Bir kez de İskenderpaşa’da bir düğün töreninde rastlamıştım.
O da oradan su içmiş ve oranın havasını teneffüs etmişti.
Rahmetli Mehmed Zahid Kotku Efendi’nin sohbetlerinde bulunmuşluğu vardı. Tıplı Turgut Özal gibi.
İskenderpaşa’nın havasını teneffüs edenler bir fark koymuşlardır ortaya.
O mübareğin tavsiyeleriyle hem Özal hem de Erbakan siyaset yaptılar ve Türkiye’ye bir şeyler kazandırmanın çabasındaydılar.
Siyasi rakipleri yalan yanlış haberler yaydı, iddialarda bulundu.

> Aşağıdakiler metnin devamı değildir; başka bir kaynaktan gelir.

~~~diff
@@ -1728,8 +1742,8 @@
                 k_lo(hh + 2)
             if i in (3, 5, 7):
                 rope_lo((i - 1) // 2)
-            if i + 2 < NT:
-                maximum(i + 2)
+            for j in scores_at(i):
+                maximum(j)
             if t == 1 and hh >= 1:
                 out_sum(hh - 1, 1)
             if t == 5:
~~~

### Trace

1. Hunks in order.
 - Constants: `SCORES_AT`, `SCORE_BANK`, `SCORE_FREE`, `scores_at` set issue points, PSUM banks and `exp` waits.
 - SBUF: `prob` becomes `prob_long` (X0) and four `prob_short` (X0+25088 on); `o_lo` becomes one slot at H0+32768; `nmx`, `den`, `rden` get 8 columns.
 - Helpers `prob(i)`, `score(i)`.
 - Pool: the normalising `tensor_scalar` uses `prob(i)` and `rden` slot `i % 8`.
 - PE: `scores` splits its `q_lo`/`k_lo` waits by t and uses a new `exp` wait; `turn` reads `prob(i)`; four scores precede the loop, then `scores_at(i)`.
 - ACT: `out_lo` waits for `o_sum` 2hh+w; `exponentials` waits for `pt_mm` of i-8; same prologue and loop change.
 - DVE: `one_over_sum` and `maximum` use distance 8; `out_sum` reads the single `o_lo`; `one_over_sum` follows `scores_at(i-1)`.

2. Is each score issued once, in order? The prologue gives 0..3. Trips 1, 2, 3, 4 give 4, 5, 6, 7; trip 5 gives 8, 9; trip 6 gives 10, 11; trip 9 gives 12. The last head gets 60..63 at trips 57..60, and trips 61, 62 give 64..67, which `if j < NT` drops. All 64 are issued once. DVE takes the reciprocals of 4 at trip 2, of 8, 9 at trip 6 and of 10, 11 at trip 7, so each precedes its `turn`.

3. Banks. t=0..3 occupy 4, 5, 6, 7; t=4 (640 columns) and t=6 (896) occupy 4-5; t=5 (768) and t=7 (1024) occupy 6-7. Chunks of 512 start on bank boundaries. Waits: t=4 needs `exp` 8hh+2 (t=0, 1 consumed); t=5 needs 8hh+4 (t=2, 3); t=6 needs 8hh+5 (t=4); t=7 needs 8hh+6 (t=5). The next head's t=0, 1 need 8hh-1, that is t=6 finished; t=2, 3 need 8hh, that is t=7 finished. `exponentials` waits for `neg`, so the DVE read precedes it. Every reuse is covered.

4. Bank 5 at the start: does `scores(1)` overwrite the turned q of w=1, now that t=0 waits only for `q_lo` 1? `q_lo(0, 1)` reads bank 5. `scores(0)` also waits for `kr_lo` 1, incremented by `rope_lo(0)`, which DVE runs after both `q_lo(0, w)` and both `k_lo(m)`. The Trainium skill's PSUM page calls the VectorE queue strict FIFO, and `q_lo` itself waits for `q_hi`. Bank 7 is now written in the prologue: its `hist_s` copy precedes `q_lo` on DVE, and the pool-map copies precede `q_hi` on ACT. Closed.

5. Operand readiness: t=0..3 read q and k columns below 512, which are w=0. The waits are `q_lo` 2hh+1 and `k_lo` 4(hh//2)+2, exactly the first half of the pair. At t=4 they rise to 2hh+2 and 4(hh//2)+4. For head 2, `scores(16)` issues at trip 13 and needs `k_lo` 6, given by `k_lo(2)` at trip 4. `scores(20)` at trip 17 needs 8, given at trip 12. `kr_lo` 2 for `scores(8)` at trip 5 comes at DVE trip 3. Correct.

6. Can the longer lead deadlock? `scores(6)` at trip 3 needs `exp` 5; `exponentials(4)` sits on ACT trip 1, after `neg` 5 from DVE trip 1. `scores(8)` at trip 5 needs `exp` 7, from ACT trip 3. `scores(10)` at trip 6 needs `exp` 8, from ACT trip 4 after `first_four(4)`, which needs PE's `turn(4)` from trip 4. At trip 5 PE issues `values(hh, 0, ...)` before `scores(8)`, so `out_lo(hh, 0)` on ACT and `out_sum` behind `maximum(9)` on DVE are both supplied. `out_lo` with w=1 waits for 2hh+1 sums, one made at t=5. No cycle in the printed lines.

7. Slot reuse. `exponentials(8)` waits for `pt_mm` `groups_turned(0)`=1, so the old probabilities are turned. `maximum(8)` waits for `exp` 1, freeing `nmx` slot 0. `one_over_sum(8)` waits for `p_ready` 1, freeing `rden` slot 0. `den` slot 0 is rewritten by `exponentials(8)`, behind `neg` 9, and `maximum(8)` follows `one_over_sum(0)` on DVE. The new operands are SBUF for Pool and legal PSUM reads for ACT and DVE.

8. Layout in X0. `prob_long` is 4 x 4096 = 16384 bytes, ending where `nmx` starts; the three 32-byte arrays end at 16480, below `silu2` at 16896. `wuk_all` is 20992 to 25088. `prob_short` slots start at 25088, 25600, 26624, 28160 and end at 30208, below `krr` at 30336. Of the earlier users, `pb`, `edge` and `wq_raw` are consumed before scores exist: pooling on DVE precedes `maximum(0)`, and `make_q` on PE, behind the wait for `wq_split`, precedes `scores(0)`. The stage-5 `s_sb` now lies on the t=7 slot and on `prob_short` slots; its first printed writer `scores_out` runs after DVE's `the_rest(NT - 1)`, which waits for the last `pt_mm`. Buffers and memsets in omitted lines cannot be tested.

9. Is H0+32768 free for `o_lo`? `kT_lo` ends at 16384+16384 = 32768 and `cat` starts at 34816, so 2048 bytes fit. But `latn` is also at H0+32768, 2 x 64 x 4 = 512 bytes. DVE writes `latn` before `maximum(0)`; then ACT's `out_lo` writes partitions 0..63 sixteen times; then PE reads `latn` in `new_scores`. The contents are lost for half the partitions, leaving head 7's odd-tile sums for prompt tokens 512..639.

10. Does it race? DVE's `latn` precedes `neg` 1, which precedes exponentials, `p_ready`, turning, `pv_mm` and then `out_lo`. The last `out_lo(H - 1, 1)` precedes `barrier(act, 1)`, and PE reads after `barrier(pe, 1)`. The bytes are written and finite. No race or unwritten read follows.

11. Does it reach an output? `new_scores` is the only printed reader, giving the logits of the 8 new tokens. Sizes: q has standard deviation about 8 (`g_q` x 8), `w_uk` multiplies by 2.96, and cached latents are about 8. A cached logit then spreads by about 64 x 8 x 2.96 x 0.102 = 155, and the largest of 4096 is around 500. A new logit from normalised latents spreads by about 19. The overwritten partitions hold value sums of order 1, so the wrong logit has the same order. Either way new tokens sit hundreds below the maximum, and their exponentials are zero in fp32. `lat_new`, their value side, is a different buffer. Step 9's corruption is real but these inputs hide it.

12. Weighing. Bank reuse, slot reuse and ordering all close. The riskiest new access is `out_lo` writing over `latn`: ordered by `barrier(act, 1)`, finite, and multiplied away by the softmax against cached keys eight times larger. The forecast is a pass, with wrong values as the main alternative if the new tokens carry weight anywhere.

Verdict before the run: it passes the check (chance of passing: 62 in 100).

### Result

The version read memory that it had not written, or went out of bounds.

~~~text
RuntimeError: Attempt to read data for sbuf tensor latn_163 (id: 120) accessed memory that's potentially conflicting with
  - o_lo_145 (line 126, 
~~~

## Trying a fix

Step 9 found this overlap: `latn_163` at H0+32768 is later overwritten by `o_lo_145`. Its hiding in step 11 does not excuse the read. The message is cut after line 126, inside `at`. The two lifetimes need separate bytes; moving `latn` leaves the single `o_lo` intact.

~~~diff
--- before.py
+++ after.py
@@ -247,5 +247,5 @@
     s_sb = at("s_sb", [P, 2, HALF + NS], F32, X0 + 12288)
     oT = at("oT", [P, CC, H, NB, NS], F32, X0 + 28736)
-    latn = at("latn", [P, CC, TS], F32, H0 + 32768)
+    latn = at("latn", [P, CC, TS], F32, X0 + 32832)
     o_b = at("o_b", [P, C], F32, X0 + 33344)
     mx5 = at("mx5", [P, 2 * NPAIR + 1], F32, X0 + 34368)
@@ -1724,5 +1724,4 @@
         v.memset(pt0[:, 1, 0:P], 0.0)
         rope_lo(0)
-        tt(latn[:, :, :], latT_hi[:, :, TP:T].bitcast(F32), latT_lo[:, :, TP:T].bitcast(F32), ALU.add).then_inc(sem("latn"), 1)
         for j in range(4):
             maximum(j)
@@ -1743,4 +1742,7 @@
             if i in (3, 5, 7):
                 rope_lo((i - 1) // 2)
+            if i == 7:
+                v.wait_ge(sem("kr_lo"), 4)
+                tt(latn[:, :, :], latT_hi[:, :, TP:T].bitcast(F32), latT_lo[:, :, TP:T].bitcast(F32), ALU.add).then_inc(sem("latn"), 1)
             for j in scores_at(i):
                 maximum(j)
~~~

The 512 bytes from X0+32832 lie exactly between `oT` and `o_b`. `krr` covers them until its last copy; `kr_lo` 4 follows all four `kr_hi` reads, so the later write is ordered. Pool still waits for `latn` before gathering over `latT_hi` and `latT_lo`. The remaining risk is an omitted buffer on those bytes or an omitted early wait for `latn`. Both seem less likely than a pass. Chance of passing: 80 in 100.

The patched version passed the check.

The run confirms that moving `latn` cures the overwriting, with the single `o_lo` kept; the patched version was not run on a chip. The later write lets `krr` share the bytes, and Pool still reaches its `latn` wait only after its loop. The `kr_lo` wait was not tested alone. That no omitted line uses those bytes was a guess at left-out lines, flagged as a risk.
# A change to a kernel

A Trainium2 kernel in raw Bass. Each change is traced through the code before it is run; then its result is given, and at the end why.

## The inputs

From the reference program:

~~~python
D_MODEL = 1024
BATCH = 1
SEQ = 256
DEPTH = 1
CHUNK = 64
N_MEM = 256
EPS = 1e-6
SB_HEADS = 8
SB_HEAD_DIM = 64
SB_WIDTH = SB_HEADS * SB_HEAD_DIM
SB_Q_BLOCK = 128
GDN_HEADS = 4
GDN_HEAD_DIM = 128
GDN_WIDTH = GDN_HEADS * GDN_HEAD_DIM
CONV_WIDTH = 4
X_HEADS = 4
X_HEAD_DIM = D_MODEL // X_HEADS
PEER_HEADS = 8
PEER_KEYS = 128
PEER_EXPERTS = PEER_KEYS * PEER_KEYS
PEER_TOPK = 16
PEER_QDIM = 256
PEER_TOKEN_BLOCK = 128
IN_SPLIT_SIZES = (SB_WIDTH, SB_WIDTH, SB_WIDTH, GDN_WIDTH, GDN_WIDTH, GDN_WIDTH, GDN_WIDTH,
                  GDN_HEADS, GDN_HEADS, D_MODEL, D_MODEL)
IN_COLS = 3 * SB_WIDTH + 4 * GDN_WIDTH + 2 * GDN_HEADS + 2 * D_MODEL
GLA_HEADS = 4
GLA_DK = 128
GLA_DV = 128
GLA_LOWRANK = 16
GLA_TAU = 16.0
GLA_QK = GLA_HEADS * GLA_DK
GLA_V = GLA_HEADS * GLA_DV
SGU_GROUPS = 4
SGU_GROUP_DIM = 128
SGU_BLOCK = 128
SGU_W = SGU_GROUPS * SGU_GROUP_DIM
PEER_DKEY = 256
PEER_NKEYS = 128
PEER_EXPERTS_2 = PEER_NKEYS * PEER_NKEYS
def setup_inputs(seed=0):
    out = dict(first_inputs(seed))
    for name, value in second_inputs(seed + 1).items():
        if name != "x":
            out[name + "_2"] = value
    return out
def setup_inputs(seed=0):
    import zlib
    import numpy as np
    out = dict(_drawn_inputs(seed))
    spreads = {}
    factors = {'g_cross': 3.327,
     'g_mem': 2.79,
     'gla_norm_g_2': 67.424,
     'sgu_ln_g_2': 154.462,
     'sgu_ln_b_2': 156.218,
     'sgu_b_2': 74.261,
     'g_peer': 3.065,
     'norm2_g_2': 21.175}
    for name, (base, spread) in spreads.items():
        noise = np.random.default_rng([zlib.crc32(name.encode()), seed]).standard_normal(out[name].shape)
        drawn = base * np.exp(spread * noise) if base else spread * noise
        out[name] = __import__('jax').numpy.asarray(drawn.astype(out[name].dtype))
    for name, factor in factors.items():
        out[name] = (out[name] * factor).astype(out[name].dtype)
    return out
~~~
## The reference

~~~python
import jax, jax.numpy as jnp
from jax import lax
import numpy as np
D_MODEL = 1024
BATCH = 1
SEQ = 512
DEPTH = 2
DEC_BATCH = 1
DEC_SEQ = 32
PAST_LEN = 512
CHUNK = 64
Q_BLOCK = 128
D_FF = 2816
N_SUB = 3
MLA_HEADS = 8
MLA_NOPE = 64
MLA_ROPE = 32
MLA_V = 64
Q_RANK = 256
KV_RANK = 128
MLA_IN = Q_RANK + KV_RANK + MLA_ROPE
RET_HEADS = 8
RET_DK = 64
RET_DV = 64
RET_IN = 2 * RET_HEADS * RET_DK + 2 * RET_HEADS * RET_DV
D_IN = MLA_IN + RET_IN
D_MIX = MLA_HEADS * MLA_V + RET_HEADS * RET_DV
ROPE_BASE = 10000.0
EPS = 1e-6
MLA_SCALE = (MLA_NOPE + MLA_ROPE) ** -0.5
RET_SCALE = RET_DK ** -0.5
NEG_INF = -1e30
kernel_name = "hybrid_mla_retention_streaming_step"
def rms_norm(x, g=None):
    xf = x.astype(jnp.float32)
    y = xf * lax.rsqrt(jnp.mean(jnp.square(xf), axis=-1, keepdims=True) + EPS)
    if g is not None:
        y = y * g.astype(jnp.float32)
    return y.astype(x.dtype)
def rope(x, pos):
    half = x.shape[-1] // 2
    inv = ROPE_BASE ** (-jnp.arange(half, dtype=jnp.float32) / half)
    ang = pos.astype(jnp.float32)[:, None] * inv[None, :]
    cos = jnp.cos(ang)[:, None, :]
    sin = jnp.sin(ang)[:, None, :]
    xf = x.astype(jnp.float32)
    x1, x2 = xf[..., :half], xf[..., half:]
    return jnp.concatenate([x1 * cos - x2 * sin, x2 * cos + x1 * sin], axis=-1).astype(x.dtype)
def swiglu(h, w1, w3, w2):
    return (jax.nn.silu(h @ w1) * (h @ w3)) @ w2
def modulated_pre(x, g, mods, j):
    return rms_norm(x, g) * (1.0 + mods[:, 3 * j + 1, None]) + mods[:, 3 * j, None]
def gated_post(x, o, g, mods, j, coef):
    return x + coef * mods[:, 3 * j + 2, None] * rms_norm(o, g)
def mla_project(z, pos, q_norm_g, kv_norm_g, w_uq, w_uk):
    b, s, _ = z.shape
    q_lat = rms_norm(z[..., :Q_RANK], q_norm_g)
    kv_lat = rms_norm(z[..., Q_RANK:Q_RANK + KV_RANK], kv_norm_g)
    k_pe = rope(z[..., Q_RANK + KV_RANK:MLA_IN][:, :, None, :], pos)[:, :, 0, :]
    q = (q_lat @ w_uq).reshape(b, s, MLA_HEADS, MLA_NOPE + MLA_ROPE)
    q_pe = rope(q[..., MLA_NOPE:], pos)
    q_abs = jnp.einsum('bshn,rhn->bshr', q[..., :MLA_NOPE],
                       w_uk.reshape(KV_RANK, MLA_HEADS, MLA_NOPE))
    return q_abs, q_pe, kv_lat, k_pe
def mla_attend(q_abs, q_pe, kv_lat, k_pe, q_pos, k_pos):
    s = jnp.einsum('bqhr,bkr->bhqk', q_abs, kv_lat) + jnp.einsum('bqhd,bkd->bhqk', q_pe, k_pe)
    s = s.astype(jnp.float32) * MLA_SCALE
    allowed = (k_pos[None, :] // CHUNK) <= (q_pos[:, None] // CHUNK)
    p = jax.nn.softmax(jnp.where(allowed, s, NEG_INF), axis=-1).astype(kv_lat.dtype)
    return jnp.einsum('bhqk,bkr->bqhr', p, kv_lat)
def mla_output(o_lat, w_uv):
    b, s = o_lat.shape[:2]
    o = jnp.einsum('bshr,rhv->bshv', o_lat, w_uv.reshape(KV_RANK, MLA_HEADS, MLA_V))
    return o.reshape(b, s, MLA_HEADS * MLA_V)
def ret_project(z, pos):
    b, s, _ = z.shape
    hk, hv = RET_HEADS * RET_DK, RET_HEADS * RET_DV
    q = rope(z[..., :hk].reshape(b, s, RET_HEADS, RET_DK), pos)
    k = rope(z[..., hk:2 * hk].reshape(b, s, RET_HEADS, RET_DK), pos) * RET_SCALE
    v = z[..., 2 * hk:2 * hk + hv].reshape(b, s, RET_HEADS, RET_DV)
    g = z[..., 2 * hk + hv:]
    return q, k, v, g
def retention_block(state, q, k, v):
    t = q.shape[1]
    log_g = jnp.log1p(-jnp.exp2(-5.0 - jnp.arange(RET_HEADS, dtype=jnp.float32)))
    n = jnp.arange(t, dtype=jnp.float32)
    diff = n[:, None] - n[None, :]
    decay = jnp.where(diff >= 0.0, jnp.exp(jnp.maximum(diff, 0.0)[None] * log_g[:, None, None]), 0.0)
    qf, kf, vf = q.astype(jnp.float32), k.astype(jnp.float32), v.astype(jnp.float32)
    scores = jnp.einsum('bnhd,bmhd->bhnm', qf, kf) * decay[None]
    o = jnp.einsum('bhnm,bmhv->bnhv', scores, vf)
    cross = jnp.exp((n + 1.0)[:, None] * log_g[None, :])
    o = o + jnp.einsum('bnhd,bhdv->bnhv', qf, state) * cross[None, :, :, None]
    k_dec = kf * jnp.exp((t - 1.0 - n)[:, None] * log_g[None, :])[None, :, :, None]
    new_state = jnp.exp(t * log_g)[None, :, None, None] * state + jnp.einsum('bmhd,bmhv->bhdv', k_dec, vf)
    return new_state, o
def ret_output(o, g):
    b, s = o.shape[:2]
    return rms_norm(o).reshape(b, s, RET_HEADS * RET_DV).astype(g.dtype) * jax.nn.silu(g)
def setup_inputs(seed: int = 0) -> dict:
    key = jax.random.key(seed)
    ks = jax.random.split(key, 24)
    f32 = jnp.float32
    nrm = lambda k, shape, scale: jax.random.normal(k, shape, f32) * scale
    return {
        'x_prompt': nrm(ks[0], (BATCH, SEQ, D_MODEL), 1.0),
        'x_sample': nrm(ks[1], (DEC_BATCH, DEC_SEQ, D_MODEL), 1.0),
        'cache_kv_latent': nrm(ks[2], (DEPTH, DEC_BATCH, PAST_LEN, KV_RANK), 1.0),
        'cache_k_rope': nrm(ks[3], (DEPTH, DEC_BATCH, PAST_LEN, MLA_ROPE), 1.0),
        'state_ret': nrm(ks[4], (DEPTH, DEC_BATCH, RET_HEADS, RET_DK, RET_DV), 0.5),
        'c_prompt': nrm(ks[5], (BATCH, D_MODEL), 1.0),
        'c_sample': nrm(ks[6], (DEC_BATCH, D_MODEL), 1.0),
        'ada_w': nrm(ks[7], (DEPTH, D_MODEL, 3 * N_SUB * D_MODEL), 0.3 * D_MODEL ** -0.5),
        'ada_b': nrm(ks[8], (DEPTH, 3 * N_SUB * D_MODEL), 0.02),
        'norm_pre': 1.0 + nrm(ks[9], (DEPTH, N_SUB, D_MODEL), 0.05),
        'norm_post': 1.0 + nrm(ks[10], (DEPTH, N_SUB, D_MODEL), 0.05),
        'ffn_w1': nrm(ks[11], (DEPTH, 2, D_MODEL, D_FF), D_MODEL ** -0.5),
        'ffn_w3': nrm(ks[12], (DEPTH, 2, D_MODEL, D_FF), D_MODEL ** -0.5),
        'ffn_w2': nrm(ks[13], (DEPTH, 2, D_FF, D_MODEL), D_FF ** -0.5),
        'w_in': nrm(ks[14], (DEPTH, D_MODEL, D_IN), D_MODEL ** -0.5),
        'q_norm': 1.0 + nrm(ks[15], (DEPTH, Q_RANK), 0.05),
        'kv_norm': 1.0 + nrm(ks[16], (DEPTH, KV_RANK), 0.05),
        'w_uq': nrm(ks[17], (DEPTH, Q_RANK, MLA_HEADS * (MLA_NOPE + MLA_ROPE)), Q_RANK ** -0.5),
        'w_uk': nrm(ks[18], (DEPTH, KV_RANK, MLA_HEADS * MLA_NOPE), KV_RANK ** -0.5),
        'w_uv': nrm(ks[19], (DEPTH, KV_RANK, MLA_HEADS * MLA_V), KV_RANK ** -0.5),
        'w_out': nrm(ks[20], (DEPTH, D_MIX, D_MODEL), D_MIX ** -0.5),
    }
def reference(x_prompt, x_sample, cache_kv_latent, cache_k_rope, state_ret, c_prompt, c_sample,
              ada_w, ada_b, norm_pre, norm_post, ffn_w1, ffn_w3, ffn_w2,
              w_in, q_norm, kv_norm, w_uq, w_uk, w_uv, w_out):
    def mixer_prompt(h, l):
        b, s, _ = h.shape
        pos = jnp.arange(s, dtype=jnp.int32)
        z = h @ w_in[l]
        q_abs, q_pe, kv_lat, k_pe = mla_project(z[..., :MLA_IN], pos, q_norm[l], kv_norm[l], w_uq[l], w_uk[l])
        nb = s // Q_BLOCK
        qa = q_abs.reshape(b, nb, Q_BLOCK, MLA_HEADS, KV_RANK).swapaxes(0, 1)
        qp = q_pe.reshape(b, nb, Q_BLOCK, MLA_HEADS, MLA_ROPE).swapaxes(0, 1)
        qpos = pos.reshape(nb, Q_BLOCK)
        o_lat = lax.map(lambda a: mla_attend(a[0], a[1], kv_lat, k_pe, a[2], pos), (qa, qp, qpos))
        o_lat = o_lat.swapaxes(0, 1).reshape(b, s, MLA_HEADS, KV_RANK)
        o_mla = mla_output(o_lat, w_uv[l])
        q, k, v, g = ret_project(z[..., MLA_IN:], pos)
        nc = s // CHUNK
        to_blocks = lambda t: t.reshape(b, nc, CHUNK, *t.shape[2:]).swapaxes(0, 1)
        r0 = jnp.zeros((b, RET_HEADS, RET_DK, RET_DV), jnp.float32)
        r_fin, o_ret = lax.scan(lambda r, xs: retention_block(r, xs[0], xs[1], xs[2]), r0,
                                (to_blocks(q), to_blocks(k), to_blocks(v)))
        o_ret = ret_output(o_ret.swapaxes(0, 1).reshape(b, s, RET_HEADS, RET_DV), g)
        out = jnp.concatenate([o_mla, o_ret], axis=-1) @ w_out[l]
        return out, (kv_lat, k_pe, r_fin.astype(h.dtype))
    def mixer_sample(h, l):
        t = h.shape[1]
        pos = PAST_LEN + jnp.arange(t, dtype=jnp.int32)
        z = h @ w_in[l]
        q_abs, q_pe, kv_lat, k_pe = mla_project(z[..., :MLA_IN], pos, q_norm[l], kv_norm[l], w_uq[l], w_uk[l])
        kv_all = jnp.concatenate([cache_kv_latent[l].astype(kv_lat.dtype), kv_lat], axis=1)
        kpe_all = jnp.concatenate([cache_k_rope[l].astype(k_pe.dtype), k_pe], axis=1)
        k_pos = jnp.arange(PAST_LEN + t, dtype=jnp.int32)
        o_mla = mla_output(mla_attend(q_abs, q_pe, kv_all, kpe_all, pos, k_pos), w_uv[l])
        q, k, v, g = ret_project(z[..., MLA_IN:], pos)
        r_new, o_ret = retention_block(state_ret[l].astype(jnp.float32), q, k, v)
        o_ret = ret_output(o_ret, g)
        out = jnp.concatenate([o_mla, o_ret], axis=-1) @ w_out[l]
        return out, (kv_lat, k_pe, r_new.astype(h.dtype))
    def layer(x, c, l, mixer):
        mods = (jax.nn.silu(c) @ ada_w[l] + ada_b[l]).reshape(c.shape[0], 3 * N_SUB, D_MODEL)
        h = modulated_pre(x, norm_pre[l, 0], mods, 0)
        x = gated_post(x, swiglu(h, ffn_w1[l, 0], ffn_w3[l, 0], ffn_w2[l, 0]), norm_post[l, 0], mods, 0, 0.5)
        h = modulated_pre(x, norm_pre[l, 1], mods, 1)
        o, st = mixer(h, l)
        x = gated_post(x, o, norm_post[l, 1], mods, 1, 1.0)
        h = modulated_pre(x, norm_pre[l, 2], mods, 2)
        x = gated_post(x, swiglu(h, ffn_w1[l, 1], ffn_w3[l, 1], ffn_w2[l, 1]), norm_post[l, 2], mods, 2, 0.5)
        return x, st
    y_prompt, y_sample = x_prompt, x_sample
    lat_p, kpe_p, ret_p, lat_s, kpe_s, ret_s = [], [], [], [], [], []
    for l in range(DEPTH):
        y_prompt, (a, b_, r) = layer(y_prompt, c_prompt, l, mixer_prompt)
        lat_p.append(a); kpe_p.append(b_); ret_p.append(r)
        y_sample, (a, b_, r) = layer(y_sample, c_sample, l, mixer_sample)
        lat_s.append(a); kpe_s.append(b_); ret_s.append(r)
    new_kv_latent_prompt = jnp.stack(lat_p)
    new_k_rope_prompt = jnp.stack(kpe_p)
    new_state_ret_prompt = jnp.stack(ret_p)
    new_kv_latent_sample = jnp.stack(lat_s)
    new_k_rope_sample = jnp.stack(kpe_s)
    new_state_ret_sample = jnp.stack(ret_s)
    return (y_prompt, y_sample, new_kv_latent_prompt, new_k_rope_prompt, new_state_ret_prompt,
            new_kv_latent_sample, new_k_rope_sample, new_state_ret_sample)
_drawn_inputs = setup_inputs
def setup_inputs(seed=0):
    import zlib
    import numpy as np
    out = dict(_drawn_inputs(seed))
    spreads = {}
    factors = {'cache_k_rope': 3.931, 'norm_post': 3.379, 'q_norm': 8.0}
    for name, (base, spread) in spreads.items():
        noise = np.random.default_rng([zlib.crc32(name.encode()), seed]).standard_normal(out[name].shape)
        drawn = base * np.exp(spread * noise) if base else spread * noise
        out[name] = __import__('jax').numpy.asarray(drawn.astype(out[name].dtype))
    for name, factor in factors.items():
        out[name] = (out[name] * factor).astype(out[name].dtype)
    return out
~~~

Ona zamanında çok bir vakti kaç kere kılıyor dediler.
Hatta ona yobaz dediler, dalga geçtiler fakat bu onları hiç kaale almadı.
Çok iyi hatırlıyorum; o meşhur 28 Şubat döneminde o Başbakan ve ben askerlik görevimi yapar iken askerlere fevkalade zam yapmıştı da orada bulunan çoğu astsubaydan “Allah, Erbakan Hoca’dan razı olsun” sözünü duymuştum.
Ve hâlâ da konuşuluyor Erbakan Hoca’nın o askerlere ve memurlara yaptığı zam.
Şu anda Türk Siyasetinde onun yaptıkları diğer dört isimlerden daha fazla.
Çünkü şu anki Hükümette bulunanların çoğu onun talebesi.
Keza Cumhurbaşkanı da, Meclis Başkanı da onun talebeleri.
Bugün aktif siyasette bulunan epeyce kişi ondan çok şey öğrendi.
Türk Siyasetine onun kadar yön veren az kişi vardır.
Onun bir sürü partisi kapanmasına rağmen o ayakta ve ondan da iki parti ortaya çıktı; Akparti ve Has Parti.
Bu demek oluyor ki çok bereketli bir siyasi çizgisi var.
İlkeli ve tuttuğunu kopartan bir anlayıştaydı Merhum Erbakan Hoca.
Haberleri izledim de herkes cidden buruk bir üzüntü içindeydi.
Cumhurbaşkanı Abdullah Gülolsun, Meclis Başkanı Mehmet Ali Şahin olsun, Başbakan Recep Tayyip Erdoğan olsun, sabık Cumhurbaşkanı ve Başbakan Demirel olsun, Devlet Bahçeli olsun, Kılıçdaroğlu olsun.
Hepsi üzüntüyle karşılamışlardı Erbakan Hoca’nın bu dünyadan göçünü.
Yarın nasip olur da cenazesi kılınırsa belki de Özal kadar cenazeye katılanı olacak.
Hatta Özal’ın cenazesini geçmesi de muhtemel.
Sonuçta şu üç günlük dünyada bir hoş seda bıraktı ya.
Bizim sadece diyeceğimiz şu; Allah ona gani gani rahmet eylesin. Mekânını cennet ve tüm sevdiklerini ona komşu eylesin.